Wo demnächst die Bogensportmesse und das Fishing Festival stattfinden, haben sich schwarze Regierungsmitglieder, Landeshauptleute, Mandatare, Funktionäre, einfache und weniger einfache Parteimitglieder zur Präsentation von Nehammers Österreichplan eingefunden.  2000 Leute sind im Saal. Es ist eine Veranstaltung zur Selbstvergewisserung. Erwartet wird eine Antwort auf die Frage: Wer sind wir, und werden wir nach der nächsten Wahl noch genauso viele sein?

Kein Hauptakt ohne Vorgruppe: Zu Beginn widmen sich Klubchef August Wöginger, Generalsekretär Christian Stocker und Staatssekretärin Claudia Plakolm auf der Bühne ihrer Konkurrenz: Herbert Kickl – der Putin-Versteher und Wurmmittel-Empfehler.

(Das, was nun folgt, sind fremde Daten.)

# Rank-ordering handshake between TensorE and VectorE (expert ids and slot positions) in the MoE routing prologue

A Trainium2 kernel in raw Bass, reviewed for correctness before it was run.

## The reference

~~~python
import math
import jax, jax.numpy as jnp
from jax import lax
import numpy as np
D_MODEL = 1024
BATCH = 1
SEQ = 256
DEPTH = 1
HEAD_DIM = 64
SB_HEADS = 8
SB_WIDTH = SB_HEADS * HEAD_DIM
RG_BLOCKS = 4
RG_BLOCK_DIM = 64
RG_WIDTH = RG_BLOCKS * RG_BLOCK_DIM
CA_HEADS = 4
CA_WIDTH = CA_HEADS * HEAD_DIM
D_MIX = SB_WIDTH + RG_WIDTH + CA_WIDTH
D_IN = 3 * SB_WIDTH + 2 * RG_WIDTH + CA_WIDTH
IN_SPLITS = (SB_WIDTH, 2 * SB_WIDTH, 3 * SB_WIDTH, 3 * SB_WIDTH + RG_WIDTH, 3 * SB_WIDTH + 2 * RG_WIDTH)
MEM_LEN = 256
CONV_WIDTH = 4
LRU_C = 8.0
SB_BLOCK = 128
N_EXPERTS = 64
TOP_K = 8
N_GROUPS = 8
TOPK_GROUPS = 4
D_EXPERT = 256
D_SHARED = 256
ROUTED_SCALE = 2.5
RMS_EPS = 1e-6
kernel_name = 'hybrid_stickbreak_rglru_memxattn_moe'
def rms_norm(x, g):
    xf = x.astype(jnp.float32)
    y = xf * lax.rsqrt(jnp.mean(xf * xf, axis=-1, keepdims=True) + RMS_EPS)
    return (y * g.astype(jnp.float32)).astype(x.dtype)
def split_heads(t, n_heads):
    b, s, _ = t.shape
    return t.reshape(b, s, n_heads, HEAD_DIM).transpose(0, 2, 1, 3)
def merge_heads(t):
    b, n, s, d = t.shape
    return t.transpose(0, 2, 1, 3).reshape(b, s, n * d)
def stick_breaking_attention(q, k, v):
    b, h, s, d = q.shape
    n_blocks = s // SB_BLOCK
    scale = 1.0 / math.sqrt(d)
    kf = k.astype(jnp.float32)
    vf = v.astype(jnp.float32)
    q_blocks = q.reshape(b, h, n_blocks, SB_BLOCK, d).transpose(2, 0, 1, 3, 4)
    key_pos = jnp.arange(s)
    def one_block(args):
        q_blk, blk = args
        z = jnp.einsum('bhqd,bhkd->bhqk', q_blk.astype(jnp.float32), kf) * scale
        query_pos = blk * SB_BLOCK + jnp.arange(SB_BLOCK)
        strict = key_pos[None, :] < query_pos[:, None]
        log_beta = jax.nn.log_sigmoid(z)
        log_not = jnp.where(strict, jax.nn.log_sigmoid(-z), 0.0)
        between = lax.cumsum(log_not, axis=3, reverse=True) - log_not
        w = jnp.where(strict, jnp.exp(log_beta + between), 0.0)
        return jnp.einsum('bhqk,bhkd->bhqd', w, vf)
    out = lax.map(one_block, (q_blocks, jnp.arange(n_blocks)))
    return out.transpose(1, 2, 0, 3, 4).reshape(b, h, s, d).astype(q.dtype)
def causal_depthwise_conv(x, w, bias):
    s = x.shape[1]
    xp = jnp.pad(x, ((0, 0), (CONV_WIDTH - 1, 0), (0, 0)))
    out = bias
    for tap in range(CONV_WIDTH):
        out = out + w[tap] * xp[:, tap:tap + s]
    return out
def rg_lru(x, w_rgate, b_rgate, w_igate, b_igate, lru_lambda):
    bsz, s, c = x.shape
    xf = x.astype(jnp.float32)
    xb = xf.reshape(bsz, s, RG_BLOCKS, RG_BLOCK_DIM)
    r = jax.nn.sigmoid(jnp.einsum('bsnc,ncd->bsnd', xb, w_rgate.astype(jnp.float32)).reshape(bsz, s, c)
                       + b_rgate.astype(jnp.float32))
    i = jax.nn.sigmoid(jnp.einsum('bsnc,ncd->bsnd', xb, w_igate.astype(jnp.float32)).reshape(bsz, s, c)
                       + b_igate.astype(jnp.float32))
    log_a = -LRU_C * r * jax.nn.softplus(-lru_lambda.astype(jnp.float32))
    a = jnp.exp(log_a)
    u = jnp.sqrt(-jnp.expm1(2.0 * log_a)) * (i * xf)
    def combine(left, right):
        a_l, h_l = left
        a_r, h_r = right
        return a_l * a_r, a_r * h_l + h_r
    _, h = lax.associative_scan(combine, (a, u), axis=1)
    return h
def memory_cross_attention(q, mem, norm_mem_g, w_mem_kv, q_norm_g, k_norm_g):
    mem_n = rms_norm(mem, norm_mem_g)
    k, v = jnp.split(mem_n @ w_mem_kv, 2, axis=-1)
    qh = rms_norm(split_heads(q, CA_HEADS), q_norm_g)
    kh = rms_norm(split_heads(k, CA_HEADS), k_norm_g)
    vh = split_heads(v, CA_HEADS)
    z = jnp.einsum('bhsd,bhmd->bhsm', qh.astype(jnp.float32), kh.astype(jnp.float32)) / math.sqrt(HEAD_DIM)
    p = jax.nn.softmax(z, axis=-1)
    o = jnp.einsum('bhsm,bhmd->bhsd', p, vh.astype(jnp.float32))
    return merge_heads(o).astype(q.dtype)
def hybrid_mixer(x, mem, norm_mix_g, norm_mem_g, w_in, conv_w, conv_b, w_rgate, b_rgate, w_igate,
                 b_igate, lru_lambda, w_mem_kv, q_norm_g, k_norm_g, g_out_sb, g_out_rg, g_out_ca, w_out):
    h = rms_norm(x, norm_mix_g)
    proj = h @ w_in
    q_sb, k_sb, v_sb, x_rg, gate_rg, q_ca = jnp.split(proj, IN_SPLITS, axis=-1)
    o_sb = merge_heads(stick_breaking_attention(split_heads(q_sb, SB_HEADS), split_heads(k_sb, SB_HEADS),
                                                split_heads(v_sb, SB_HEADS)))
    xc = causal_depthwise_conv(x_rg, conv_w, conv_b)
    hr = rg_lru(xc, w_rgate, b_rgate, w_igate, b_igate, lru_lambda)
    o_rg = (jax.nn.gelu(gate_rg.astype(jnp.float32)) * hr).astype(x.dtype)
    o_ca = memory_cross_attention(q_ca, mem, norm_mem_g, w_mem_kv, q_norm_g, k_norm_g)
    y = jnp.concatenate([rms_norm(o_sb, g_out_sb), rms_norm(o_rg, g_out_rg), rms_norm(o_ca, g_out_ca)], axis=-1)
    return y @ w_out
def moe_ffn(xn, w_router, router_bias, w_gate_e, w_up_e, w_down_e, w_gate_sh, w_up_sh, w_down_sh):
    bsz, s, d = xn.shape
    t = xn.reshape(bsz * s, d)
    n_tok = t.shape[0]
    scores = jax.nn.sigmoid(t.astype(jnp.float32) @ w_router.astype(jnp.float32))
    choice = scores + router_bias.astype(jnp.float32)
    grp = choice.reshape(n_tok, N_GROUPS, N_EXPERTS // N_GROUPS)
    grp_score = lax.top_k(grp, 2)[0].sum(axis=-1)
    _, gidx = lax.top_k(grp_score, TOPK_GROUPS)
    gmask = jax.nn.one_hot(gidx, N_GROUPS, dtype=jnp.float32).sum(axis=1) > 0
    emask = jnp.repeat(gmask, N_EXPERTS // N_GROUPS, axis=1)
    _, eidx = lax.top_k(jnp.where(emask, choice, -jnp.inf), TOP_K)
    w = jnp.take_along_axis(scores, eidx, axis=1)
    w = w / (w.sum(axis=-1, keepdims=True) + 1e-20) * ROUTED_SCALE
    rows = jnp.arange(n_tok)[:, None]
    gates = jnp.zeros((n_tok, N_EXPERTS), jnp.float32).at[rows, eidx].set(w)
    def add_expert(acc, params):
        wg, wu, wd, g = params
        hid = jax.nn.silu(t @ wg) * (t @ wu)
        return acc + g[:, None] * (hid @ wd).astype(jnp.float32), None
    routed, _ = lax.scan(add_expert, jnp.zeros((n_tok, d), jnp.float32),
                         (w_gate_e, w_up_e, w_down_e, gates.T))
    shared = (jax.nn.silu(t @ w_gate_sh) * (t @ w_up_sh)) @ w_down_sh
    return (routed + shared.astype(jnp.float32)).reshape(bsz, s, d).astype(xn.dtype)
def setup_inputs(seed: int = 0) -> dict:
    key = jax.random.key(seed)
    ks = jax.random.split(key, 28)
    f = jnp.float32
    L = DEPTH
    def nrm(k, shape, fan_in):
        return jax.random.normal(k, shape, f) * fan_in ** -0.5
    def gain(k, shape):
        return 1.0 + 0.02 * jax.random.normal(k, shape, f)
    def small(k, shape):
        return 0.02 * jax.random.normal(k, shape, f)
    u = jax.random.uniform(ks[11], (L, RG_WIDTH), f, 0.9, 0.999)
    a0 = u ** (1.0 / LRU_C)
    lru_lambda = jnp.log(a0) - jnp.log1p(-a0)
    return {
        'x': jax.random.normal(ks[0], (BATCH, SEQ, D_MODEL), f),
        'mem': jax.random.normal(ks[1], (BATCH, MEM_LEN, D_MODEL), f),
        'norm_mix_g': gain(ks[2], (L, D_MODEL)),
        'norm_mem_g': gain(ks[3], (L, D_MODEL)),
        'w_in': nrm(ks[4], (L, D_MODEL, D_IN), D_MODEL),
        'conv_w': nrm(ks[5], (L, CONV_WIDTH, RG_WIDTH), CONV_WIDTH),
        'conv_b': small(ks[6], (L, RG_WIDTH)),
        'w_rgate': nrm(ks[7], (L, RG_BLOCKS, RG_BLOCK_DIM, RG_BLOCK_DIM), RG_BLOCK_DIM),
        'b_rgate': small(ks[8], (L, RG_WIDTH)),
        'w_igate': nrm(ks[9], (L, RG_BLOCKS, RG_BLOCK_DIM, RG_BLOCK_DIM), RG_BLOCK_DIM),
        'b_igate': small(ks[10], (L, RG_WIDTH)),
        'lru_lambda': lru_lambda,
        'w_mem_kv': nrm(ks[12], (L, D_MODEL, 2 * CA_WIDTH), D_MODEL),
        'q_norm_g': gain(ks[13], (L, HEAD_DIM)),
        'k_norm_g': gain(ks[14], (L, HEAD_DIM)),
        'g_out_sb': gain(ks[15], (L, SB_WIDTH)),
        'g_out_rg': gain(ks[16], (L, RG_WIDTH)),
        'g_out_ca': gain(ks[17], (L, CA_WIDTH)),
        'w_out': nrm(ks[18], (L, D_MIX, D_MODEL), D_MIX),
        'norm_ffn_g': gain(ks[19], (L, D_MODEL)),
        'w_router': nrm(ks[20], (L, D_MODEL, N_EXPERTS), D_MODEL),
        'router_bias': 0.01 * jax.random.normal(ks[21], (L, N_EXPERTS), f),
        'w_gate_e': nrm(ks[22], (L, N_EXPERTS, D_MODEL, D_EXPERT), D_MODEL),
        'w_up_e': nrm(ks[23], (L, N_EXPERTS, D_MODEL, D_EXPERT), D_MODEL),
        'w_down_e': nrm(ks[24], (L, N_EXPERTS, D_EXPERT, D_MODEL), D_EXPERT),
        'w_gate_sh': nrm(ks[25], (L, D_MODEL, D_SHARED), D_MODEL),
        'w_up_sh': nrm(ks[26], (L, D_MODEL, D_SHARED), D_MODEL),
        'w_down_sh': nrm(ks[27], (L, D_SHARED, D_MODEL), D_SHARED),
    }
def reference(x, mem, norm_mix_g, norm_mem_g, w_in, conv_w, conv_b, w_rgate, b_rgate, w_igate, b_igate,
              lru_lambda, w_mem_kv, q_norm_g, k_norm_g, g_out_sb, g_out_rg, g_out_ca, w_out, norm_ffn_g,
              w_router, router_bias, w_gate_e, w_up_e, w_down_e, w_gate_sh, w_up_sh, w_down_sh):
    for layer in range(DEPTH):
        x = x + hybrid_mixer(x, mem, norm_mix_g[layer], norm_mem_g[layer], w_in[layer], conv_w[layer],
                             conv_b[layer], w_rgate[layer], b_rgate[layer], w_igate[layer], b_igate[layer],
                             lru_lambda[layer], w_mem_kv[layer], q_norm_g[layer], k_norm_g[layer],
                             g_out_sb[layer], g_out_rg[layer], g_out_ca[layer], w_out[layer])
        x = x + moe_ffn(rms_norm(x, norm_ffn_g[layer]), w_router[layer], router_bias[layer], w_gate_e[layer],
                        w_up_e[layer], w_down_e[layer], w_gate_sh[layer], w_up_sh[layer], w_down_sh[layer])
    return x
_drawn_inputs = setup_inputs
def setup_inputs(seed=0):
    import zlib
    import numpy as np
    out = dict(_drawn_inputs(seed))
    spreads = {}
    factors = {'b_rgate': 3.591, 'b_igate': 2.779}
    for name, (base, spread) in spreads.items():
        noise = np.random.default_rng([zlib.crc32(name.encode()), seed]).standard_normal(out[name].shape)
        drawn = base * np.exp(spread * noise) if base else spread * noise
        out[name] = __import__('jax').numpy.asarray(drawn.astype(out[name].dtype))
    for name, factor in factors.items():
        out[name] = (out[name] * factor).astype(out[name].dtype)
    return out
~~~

Andreas Babler – der Marxist und Suderer. Angesichts dieser Gruselkandidaten kann es nur einen geben: den „Nehammer Koarl“ (Wöginger). Der Klubobmann aus dem Innviertel ist bei ÖVP-Großveranstaltungen immer als Alleinunterhalter gebucht. Er sorgt für lustige Pointen. Für kryptische Sätze ist Generalsekretär Stocker zuständig: „Das F bei der FPÖ ist eigentlich ein V und steht für Verschwörung.“

ÖVP-Spitze

Biblisches

Als der „Nehammer Koarl“ die Bühne betritt, hält es die Menge vor Begeisterung nicht mehr auf den Sesseln. Schon im Vorfeld sind große Erwartungen geweckt worden; so groß, dass man damit rechnen durfte, Nehammer werde in der Welser Messe eine Bergpredigt halten.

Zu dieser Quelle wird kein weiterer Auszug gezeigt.